TAG: A Temporal AttentiveGait Network for Cross-View Gait Recognition
M. Saad Shakeel,Kun Liu,Xiaochuan Liao,Wenxiong Kang
DOI: https://doi.org/10.1109/tim.2024.3497164
IF: 5.6
2024-01-01
IEEE Transactions on Instrumentation and Measurement
Abstract:Recognizing a person from a distance using gait (i.e., walking pattern) is a challenging yet interesting biometric problem. Despite recent advancements in deep learning-based gait recognition (GR) research, learning discriminative gait temporal representation is still challenging because of delicate silhouette differences in the spatial domain. Aiming to address this issue, we propose a novel attention-based GR framework, namely Temporal Attentive-Gait (TAG), which aims to refine the gait feature representation from the temporal dimension’s perspective in a comprehensive fashion. Our proposed TAG mainly consists of three modules, namely, short-term temporal feature learning (ST-TFL), hybrid multi-kernel temporal attention (H-MKTA), and multi-kernel temporal self-attention (MK-TSA), respectively. Firstly, ST-TFL aims to capture local temporal contextual clues, facilitating the learning of short period temporal motion patterns. Secondly, H-MKTA learns locally and globally distributed gait temporal information by adaptively capturing the multi-scale temporal evolutions inside the gait sequential data. To refine the temporal attentive features learned by ST-TFL and H-MKTA, our MK-TSA learns global dependencies between gait temporal frames to recalibrate temporal weights using a self-attention mechanism.
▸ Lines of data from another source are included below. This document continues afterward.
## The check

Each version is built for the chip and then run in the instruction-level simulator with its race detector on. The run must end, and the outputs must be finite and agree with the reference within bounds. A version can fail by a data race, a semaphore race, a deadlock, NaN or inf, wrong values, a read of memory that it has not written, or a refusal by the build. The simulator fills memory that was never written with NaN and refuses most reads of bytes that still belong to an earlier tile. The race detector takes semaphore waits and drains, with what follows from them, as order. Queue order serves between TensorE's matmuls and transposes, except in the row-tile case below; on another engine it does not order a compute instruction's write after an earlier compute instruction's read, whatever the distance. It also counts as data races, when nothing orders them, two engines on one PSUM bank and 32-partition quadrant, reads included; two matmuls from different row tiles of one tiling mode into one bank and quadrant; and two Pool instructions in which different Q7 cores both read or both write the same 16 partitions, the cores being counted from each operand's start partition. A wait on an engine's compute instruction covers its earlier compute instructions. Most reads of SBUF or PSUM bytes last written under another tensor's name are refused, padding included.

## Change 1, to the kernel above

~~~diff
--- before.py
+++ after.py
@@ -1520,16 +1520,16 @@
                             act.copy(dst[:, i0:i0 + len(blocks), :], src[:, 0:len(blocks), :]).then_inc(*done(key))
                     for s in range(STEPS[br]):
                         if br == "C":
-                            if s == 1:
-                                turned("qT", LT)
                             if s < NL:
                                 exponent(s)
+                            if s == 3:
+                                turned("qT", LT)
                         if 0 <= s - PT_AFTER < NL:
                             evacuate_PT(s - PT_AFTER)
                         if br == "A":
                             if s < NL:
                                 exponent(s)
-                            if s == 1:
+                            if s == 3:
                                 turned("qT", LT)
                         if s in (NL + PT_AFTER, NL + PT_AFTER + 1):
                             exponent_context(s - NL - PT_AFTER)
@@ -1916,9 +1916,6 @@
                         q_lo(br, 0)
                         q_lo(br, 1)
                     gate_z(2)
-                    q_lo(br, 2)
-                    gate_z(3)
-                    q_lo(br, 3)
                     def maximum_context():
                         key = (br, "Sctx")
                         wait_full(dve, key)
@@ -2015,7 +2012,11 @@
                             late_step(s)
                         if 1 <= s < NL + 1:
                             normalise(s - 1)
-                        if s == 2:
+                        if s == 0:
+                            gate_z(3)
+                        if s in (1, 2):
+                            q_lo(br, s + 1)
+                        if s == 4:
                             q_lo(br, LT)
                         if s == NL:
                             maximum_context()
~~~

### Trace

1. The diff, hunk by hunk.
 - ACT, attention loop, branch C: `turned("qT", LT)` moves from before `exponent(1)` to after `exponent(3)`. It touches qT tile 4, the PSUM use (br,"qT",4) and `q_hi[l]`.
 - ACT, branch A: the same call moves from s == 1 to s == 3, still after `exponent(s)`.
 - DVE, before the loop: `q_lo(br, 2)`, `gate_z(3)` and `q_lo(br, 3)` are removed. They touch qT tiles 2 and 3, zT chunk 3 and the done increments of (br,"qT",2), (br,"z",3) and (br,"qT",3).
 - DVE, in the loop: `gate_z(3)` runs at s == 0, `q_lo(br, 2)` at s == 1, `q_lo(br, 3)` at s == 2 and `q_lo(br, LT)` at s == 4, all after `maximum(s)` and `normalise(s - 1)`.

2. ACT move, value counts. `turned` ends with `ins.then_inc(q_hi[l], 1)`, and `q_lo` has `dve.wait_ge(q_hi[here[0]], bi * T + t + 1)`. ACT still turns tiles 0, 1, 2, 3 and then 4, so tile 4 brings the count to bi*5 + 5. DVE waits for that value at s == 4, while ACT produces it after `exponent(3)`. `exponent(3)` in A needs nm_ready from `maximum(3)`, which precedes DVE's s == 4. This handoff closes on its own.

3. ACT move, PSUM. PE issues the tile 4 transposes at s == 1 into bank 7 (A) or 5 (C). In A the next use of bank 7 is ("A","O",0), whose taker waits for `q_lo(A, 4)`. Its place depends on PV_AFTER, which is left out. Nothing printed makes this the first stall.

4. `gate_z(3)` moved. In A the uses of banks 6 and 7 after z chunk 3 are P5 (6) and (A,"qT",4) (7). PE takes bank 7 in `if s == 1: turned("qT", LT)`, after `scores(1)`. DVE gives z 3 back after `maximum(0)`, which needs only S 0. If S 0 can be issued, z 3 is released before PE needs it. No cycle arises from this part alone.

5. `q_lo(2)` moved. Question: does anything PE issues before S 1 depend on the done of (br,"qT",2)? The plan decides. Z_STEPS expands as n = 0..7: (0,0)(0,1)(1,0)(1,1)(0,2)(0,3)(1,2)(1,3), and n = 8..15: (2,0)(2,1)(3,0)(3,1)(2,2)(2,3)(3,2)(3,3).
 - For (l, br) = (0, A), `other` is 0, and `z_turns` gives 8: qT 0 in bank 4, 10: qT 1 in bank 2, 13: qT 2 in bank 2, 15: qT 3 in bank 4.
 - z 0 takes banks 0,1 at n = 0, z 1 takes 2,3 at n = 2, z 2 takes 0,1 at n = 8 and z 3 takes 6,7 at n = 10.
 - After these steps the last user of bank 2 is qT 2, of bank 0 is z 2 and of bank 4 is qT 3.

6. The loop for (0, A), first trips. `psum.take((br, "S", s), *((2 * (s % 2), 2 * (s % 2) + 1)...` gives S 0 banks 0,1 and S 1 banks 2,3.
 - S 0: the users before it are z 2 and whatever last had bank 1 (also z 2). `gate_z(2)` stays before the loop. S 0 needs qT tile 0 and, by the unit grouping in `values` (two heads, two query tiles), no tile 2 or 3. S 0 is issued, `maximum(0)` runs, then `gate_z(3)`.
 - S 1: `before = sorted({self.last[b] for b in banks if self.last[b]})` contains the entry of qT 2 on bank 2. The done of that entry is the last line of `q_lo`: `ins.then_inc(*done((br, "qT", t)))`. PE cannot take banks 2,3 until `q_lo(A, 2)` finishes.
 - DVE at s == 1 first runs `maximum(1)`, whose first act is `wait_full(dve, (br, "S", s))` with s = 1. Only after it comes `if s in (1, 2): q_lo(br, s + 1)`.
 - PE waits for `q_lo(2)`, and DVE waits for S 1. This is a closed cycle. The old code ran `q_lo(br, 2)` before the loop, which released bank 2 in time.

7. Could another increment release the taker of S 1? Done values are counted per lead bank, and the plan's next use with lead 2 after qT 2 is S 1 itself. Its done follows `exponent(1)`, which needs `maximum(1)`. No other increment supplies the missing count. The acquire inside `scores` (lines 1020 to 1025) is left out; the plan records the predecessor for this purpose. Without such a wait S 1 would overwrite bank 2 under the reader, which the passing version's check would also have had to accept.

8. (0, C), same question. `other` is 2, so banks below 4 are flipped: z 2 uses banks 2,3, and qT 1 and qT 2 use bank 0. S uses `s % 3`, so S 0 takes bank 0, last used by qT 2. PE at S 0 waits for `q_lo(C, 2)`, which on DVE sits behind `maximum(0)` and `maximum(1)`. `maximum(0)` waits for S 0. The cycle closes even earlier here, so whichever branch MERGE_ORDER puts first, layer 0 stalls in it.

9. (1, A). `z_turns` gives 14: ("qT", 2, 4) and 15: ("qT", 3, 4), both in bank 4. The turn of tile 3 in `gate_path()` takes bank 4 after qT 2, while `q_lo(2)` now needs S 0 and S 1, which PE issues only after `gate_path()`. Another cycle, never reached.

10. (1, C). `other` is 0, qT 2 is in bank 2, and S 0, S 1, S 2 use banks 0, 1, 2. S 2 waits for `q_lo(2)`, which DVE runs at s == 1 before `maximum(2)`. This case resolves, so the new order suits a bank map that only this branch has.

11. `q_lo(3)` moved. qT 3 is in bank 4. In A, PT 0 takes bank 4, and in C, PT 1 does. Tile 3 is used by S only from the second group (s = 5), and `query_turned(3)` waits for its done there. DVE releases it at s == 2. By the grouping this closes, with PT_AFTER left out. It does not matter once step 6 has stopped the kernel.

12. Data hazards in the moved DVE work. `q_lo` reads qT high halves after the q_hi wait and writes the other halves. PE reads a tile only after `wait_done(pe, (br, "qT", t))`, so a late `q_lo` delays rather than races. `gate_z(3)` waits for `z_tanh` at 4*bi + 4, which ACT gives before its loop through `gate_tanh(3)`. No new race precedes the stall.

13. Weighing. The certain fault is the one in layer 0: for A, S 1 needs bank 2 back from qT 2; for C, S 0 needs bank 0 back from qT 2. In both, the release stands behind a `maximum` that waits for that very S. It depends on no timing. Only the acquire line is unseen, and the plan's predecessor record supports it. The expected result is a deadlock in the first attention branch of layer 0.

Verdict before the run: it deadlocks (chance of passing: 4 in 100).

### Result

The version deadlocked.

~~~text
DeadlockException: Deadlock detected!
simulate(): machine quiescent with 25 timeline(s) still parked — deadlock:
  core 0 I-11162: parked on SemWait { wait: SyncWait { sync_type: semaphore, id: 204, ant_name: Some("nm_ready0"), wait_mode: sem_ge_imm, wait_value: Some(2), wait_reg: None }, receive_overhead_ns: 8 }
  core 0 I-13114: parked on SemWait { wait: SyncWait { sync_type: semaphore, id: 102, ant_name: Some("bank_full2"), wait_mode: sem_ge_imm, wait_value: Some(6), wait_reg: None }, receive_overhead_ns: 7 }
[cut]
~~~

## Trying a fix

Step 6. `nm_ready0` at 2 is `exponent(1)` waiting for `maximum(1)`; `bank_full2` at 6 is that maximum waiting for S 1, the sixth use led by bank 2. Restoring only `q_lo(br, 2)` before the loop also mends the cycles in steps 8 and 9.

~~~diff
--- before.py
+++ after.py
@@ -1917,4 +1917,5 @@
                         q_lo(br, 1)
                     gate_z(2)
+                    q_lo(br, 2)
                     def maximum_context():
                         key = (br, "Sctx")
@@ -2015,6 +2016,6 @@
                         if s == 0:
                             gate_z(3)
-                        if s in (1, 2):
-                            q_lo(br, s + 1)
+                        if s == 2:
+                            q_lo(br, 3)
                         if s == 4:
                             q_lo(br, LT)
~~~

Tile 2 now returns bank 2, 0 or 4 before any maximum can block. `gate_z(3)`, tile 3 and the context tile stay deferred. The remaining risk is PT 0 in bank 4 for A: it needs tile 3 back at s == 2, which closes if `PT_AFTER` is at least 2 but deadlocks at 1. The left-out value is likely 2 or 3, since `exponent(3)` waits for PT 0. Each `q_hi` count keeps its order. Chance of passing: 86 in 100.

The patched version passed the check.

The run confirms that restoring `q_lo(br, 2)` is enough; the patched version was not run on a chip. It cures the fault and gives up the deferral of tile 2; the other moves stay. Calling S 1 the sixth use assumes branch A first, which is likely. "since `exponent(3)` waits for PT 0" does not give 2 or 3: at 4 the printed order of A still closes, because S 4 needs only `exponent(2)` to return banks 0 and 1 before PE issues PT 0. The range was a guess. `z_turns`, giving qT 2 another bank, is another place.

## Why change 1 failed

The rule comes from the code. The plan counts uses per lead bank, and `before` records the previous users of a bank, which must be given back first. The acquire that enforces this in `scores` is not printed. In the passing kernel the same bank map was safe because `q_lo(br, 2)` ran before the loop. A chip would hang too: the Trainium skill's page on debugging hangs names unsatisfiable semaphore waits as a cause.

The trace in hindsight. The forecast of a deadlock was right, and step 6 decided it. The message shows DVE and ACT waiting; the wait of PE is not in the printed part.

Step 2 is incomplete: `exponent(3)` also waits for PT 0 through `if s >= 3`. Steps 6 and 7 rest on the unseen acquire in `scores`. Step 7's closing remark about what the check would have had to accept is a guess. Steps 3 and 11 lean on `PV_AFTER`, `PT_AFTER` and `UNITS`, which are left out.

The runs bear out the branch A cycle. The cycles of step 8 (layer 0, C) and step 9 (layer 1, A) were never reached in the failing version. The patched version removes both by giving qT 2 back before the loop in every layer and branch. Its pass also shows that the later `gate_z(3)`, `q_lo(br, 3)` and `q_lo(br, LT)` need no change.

To further enhance the discriminative power of the gait feature representation, a multi-level framework is adopted, combining gait features from different levels of the backbone. Experiments conducted on three benchmark gait datasets, CASIA-B, Gait3D, and CCPG, demonstrate the strong potential of our TAG in learning effective gait representation under complex scenarios for recognition.